- _Your goal_: If a line below contains the word "append", count it; give only the total.

Segment Open

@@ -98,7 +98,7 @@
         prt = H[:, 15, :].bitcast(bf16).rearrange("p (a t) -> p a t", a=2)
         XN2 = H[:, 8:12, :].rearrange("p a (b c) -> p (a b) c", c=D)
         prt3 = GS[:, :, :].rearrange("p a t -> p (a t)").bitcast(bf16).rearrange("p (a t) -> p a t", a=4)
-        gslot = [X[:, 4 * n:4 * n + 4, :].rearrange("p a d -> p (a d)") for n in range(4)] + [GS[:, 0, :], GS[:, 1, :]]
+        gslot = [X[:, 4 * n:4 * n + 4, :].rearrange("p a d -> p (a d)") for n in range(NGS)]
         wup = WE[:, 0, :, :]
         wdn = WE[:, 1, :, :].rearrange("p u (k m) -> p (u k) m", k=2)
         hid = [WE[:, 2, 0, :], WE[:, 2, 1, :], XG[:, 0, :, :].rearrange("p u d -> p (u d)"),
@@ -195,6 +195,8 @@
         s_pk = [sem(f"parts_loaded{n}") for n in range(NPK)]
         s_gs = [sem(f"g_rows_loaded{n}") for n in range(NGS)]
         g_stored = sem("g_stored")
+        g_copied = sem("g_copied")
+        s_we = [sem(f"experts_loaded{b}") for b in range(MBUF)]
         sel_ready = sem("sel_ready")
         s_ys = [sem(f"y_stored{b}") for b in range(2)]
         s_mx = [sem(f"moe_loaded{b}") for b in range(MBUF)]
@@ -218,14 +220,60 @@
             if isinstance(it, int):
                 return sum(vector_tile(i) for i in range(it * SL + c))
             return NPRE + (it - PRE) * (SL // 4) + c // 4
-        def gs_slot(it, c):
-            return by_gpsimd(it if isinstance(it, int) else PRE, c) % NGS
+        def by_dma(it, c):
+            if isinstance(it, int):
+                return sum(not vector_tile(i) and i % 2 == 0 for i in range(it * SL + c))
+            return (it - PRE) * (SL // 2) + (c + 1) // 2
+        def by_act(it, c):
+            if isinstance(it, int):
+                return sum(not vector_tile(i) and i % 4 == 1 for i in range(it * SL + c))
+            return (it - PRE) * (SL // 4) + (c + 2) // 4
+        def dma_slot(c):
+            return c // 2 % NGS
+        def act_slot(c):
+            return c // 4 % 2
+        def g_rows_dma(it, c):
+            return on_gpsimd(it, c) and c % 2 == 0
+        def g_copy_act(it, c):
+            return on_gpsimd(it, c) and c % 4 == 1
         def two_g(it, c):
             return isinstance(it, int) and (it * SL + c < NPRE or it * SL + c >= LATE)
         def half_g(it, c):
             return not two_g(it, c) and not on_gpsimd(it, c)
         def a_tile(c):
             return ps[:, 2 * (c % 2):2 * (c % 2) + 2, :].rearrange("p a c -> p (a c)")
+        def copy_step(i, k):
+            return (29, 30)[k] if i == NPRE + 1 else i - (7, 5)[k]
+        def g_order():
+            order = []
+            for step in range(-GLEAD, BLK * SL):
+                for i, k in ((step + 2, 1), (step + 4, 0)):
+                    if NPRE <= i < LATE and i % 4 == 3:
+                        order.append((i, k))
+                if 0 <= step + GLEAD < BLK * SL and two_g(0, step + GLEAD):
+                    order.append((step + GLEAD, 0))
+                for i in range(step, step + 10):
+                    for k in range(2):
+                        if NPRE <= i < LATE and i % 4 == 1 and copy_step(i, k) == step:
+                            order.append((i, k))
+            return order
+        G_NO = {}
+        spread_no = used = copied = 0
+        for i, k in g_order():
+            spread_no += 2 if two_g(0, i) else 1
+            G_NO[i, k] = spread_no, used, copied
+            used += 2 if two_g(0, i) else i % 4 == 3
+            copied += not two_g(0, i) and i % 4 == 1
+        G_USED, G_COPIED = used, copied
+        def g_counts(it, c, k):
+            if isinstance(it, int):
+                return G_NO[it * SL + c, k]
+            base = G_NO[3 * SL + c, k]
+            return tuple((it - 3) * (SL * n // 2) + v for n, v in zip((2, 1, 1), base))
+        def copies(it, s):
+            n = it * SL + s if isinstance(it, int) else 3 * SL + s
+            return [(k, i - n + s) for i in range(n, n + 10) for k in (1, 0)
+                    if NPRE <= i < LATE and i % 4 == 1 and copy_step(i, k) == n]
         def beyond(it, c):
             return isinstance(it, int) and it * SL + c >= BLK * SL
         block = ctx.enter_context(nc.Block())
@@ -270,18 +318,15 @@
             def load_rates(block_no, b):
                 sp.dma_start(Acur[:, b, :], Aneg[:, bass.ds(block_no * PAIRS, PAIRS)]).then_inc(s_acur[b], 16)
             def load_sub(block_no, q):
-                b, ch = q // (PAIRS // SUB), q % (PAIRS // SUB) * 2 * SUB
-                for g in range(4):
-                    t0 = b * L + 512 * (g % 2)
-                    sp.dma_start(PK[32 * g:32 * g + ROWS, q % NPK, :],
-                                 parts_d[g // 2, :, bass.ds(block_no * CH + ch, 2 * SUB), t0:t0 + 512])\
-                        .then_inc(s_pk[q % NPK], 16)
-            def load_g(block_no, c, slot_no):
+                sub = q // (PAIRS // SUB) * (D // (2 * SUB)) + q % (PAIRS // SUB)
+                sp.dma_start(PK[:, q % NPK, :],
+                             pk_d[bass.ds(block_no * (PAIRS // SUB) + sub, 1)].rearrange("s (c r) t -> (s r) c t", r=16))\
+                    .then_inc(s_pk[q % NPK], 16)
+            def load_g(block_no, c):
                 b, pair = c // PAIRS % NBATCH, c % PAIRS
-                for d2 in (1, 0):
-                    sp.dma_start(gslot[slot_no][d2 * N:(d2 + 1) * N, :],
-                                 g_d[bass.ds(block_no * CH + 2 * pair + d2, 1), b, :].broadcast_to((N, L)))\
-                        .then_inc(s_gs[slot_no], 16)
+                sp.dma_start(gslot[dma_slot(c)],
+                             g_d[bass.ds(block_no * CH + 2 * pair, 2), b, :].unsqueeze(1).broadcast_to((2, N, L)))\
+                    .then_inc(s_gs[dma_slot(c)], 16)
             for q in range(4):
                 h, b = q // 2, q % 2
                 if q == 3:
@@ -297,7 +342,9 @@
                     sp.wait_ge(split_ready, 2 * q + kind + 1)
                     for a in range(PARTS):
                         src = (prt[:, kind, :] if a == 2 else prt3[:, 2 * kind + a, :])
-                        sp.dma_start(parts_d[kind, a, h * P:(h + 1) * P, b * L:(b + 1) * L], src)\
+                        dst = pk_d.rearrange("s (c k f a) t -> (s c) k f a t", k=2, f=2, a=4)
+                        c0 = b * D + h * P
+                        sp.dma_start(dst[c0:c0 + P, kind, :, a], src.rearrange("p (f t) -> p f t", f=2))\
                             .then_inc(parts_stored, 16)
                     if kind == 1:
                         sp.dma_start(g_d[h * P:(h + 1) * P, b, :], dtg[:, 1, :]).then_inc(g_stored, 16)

Segment Closed

- _The answer_: 3